-------- DATA PROVIDED --------

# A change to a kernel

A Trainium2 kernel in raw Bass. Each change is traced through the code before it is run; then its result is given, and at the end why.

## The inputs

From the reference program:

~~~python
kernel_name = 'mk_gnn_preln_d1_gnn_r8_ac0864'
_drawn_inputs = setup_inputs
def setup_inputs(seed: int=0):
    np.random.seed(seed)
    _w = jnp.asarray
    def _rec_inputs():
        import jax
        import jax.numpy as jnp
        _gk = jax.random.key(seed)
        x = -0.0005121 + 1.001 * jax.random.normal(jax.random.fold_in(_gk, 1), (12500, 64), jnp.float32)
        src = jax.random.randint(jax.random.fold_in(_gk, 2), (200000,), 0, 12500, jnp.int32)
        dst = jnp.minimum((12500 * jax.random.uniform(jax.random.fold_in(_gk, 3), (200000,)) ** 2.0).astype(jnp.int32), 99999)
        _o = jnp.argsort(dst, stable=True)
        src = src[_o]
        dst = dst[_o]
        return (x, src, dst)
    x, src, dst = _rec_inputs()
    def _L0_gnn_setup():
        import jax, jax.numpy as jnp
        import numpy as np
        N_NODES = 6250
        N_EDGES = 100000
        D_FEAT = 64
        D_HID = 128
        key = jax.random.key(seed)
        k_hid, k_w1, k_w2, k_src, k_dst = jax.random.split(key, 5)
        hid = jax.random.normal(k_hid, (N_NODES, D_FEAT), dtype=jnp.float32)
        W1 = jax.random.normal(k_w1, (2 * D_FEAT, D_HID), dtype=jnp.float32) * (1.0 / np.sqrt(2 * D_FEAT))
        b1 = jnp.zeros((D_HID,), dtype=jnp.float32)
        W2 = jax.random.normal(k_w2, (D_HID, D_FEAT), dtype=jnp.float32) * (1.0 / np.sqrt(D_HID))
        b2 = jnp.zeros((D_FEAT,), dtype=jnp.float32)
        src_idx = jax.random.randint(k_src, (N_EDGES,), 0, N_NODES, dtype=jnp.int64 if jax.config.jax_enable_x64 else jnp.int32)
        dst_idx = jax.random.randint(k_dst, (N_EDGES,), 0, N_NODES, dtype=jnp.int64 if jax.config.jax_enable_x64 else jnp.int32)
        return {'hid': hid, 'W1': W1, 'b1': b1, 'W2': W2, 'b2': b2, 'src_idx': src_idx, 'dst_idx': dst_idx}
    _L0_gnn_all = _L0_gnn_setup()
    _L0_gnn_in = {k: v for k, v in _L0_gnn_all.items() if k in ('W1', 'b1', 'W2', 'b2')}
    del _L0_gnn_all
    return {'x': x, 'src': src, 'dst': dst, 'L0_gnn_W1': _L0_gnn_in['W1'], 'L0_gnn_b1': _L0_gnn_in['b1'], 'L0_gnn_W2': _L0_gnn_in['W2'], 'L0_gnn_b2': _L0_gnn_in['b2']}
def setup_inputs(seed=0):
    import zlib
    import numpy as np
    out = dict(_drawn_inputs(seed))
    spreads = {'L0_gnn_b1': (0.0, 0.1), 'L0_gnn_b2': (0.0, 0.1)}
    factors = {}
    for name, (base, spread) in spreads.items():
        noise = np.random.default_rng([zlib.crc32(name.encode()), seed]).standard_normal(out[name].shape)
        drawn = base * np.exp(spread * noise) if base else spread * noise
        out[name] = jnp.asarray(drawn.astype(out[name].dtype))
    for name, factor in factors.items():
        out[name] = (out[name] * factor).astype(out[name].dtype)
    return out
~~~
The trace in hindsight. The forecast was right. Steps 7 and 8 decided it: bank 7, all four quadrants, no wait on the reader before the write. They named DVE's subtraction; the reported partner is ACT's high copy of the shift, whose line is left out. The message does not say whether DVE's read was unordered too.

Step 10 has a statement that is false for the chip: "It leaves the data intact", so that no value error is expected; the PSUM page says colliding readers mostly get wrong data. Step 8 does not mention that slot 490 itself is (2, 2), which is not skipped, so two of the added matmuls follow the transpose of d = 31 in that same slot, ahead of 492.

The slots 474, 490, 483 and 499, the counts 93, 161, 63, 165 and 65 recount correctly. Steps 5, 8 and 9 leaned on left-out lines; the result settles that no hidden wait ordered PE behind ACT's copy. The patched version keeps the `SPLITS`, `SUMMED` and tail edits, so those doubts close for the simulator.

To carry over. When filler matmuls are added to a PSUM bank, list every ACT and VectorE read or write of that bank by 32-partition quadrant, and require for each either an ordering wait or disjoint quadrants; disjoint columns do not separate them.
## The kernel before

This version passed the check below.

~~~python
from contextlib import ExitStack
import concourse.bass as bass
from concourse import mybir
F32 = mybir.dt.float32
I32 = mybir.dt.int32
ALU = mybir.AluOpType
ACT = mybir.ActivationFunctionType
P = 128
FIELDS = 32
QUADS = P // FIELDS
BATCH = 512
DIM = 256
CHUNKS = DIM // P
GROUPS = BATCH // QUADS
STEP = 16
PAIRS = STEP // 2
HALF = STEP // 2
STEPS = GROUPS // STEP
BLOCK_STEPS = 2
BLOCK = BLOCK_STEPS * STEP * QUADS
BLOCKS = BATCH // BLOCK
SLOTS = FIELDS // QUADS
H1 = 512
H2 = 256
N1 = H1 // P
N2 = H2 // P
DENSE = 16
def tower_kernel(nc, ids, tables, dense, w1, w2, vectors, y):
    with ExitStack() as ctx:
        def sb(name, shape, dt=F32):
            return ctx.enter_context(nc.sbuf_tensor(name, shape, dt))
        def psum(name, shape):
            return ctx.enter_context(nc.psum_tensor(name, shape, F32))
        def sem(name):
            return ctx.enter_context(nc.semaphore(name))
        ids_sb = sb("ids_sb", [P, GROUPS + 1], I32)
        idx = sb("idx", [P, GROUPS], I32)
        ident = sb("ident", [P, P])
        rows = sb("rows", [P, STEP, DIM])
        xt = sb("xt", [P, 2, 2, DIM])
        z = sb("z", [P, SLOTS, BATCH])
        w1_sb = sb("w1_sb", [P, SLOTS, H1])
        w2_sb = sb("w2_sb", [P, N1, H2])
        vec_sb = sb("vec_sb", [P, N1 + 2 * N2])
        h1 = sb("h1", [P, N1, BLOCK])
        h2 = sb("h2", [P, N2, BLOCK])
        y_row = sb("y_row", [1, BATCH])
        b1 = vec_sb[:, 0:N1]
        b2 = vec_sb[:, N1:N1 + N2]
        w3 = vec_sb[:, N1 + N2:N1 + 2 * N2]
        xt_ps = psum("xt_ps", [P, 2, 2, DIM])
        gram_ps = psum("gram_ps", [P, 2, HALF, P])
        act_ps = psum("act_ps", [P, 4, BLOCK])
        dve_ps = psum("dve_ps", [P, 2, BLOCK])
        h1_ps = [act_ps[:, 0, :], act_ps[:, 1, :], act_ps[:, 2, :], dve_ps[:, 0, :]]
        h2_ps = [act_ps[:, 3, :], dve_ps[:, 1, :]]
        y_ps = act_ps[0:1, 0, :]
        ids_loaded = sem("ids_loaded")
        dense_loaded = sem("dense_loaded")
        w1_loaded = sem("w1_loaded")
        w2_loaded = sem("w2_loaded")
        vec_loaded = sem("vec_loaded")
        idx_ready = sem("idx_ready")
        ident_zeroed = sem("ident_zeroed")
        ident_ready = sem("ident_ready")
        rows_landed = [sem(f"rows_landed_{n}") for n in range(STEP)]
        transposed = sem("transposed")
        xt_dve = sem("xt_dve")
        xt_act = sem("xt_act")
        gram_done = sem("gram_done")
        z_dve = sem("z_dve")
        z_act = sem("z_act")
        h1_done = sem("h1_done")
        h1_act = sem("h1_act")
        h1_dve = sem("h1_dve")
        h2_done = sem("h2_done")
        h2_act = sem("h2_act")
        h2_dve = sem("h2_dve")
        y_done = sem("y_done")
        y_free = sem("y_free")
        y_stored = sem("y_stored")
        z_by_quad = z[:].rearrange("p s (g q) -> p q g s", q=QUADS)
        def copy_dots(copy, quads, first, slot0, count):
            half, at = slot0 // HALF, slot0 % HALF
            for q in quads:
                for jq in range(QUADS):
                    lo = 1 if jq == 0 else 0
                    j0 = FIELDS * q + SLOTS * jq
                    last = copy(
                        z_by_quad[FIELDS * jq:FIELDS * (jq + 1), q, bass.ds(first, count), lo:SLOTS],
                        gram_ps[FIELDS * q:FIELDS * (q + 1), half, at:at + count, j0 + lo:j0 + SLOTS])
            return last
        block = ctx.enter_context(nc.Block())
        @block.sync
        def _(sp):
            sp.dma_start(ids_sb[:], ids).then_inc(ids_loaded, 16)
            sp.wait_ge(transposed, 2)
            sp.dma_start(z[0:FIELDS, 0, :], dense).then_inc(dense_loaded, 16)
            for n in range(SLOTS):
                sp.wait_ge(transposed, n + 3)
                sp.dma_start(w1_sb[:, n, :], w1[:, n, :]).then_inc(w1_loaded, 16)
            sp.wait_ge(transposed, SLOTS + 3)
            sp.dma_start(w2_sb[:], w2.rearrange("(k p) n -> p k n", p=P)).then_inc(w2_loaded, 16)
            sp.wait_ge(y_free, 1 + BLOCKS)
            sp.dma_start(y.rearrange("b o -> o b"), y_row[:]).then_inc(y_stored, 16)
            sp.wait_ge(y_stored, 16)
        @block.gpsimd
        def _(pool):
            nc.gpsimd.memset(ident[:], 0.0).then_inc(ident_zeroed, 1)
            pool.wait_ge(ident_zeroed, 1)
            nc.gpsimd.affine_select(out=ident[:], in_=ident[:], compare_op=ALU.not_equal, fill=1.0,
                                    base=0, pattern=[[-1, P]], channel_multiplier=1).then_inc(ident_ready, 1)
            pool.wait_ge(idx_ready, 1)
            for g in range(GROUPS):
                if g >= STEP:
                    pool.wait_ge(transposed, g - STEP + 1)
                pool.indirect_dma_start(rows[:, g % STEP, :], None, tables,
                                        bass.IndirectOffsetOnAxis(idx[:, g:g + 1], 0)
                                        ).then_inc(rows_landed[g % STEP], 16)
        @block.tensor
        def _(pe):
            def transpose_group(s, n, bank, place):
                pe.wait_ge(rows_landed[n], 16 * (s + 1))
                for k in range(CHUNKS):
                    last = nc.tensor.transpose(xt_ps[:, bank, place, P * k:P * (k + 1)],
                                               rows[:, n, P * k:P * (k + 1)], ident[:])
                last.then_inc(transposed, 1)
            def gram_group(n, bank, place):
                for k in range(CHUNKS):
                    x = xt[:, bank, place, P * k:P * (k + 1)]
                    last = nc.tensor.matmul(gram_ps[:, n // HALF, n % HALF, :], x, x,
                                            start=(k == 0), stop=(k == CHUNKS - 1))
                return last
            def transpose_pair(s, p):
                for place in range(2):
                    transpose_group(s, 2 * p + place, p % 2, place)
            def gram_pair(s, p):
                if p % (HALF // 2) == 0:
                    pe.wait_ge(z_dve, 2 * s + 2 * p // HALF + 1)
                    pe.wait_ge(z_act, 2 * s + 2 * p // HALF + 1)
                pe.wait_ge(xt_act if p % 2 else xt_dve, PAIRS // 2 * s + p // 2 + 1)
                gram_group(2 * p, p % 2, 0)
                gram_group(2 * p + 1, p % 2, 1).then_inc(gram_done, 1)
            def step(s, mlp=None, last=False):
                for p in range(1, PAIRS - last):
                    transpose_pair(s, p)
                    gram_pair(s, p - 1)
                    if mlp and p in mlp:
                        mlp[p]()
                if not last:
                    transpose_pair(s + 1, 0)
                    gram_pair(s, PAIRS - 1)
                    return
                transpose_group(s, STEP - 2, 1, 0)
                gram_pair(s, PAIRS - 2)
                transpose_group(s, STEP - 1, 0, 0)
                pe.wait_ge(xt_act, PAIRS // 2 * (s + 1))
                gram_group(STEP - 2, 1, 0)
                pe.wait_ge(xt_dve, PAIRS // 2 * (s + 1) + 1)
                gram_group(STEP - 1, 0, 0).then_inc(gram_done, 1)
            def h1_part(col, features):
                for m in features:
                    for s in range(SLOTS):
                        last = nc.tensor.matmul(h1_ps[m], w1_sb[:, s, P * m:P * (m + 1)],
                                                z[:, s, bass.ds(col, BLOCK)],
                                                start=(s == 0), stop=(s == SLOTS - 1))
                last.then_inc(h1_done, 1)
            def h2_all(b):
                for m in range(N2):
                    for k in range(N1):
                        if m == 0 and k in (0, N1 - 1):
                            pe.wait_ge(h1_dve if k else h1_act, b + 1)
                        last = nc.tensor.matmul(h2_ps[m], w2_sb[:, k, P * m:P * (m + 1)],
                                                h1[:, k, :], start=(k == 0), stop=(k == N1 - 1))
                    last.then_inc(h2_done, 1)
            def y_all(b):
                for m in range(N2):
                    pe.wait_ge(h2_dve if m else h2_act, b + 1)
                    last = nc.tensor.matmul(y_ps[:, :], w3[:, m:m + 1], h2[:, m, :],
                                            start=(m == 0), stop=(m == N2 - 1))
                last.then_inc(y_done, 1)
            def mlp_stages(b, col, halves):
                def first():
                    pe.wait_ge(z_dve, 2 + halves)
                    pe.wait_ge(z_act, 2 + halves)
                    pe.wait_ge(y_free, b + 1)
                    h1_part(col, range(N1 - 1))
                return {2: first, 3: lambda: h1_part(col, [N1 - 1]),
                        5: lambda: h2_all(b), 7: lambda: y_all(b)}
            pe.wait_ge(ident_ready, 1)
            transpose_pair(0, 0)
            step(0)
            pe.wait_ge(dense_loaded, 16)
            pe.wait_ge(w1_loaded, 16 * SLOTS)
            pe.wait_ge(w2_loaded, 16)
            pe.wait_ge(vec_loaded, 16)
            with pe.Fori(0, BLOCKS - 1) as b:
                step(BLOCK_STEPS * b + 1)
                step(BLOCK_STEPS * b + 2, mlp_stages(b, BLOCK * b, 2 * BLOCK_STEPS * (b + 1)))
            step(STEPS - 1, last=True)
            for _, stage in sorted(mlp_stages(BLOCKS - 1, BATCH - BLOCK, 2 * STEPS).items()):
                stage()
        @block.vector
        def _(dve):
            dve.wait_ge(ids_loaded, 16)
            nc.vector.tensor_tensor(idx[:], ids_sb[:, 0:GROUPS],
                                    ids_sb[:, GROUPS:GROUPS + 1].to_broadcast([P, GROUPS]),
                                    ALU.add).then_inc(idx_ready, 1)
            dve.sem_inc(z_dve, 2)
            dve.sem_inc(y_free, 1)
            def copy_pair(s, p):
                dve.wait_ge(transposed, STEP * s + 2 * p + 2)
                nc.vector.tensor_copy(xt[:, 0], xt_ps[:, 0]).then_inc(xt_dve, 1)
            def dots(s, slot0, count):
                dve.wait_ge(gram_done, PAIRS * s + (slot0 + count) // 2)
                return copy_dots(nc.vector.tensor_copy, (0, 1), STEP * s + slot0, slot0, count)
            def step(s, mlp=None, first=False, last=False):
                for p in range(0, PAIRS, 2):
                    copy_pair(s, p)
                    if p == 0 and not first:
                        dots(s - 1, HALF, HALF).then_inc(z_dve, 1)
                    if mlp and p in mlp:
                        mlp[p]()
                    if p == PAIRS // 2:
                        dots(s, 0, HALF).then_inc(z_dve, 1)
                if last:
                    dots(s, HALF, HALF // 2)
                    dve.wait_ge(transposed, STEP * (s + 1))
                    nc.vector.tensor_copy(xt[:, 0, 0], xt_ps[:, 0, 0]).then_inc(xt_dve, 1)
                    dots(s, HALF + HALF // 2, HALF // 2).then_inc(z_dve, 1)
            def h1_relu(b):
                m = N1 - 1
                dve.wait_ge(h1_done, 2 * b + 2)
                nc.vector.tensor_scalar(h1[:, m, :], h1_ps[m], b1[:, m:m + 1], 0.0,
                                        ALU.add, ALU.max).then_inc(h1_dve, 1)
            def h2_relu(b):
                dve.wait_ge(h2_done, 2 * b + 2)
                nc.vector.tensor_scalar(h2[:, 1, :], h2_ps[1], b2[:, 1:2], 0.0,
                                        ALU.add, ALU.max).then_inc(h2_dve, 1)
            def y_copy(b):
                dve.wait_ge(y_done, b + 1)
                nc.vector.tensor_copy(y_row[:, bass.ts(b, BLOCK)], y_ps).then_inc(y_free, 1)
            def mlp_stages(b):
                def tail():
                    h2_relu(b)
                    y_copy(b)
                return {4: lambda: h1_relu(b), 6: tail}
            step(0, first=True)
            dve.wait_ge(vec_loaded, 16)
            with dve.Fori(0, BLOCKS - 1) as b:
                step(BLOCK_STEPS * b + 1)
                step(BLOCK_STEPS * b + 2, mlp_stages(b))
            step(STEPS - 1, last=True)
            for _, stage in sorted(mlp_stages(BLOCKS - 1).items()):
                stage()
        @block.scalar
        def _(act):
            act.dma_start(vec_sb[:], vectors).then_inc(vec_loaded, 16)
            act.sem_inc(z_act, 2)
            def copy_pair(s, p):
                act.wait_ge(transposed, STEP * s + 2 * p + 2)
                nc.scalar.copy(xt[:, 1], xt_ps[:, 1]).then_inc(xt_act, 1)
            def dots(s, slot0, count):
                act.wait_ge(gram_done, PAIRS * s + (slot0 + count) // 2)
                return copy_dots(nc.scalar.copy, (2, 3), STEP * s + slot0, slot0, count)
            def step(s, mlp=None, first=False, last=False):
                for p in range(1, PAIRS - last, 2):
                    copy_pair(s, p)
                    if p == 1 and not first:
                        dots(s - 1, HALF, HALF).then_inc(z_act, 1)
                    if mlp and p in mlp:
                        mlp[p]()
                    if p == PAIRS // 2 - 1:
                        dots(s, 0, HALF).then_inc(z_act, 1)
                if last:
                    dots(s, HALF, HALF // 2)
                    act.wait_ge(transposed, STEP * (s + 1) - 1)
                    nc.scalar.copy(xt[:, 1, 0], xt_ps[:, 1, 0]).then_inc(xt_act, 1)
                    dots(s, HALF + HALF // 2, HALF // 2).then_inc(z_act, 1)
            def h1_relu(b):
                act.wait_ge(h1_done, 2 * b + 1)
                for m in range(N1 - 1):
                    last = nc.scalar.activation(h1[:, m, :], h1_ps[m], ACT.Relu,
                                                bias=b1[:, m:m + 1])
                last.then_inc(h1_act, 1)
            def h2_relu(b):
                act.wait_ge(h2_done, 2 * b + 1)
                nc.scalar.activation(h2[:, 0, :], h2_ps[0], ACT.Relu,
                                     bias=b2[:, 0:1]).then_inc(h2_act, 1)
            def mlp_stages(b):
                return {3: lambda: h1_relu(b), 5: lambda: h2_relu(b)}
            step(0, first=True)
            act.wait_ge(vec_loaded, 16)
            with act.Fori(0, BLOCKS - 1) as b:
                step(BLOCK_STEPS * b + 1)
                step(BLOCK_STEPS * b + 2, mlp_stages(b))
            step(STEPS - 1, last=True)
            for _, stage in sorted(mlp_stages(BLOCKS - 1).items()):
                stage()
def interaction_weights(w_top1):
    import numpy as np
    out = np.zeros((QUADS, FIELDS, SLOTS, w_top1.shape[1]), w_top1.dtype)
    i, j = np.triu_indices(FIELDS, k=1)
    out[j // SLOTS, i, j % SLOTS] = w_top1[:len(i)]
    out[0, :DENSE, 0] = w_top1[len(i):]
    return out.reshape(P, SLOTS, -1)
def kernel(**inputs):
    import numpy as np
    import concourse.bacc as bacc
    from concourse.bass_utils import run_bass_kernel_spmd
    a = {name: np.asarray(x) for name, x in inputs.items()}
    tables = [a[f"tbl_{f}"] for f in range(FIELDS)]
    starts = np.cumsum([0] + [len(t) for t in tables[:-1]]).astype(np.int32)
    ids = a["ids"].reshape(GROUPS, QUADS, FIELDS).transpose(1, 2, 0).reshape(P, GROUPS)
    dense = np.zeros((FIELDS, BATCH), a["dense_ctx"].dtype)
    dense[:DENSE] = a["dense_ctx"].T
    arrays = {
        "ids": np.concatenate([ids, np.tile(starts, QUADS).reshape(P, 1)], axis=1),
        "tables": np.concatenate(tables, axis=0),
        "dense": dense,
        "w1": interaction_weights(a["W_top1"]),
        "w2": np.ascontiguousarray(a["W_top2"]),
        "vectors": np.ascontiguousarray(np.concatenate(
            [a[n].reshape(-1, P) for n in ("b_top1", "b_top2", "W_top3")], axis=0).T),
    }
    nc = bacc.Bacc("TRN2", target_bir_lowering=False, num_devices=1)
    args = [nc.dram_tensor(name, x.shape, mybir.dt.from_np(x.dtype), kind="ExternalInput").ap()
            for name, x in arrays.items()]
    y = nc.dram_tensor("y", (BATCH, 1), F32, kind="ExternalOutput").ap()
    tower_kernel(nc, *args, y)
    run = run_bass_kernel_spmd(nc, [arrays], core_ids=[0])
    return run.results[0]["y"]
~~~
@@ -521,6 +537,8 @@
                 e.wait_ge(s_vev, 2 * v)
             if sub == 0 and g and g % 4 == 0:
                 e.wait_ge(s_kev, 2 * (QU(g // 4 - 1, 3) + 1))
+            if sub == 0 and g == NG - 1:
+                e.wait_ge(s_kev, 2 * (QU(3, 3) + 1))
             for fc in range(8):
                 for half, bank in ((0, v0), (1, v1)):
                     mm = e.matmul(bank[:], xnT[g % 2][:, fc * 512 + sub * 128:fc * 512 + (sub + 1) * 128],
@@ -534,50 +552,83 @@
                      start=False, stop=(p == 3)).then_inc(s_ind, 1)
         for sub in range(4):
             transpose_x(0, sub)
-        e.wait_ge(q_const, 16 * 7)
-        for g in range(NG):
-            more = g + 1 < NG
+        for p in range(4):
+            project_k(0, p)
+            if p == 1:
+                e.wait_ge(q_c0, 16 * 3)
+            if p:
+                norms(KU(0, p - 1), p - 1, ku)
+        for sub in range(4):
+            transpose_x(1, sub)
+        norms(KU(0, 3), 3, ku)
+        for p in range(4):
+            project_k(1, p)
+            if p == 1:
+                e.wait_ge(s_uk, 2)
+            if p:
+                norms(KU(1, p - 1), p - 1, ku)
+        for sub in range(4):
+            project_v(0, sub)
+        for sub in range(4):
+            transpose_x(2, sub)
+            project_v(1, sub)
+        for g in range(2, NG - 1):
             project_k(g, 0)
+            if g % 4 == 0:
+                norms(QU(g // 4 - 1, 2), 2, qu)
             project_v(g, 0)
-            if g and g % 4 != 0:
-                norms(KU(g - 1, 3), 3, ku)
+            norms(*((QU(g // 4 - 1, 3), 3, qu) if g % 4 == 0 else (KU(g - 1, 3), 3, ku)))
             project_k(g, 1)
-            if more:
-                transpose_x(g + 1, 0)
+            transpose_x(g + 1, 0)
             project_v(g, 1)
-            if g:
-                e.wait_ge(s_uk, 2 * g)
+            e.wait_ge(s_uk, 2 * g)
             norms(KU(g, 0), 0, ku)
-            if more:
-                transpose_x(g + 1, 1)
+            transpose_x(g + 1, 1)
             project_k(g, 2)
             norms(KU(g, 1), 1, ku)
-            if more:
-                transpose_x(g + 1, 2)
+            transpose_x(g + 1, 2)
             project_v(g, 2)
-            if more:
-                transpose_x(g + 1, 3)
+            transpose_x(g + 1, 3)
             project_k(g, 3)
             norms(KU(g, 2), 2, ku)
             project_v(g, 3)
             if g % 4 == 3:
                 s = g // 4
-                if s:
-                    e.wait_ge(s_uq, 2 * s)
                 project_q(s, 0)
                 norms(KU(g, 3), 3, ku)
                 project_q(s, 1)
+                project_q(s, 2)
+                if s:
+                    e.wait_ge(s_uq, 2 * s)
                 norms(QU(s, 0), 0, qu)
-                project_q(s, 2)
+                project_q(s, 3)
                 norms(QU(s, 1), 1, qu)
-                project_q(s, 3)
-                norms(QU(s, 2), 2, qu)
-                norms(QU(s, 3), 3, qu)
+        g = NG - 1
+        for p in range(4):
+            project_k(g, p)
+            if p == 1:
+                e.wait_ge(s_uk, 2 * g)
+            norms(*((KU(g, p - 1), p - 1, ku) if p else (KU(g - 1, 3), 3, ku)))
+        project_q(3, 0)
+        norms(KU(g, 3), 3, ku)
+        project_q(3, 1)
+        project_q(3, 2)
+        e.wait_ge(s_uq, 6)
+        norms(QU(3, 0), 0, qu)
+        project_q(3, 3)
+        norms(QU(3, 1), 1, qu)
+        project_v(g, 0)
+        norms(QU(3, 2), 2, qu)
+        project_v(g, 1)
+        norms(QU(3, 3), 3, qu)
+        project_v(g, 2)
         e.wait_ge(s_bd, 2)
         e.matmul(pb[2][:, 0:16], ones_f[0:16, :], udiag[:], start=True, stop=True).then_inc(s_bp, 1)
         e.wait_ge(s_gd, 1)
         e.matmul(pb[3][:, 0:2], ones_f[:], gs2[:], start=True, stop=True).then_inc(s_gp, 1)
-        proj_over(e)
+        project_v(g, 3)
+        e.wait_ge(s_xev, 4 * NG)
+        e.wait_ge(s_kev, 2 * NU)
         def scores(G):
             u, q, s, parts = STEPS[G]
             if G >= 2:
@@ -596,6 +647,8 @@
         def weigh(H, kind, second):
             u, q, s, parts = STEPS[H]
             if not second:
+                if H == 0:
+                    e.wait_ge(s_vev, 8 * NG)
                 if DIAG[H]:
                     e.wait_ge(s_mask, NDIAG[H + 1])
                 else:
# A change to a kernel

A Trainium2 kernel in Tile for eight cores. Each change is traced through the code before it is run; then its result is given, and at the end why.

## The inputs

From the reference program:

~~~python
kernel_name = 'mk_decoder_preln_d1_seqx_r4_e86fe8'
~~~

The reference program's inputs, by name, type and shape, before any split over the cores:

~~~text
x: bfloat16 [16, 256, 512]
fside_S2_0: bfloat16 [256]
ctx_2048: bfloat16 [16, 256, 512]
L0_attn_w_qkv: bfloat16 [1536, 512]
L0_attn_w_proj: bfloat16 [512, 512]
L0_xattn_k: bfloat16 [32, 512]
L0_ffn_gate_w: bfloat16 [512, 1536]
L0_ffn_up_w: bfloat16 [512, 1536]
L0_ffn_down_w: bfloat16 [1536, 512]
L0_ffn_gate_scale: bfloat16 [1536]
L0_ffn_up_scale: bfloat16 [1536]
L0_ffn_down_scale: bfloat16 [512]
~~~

--------

Taking the listing above as the source, transcribe only the lines starting at the line with "last = nc.tensor.matmul(gram_ps[:, n" and going through the line with "pe.wait_ge(z_act, 2 *", unaltered and with both ends included.

                    last = nc.tensor.matmul(gram_ps[:, n // HALF, n % HALF, :], x, x,
                                            start=(k == 0), stop=(k == CHUNKS - 1))
                return last
            def transpose_pair(s, p):
                for place in range(2):
                    transpose_group(s, 2 * p + place, p % 2, place)
            def gram_pair(s, p):
                if p % (HALF // 2) == 0:
                    pe.wait_ge(z_dve, 2 * s + 2 * p // HALF + 1)
                    pe.wait_ge(z_act, 2 * s + 2 * p // HALF + 1)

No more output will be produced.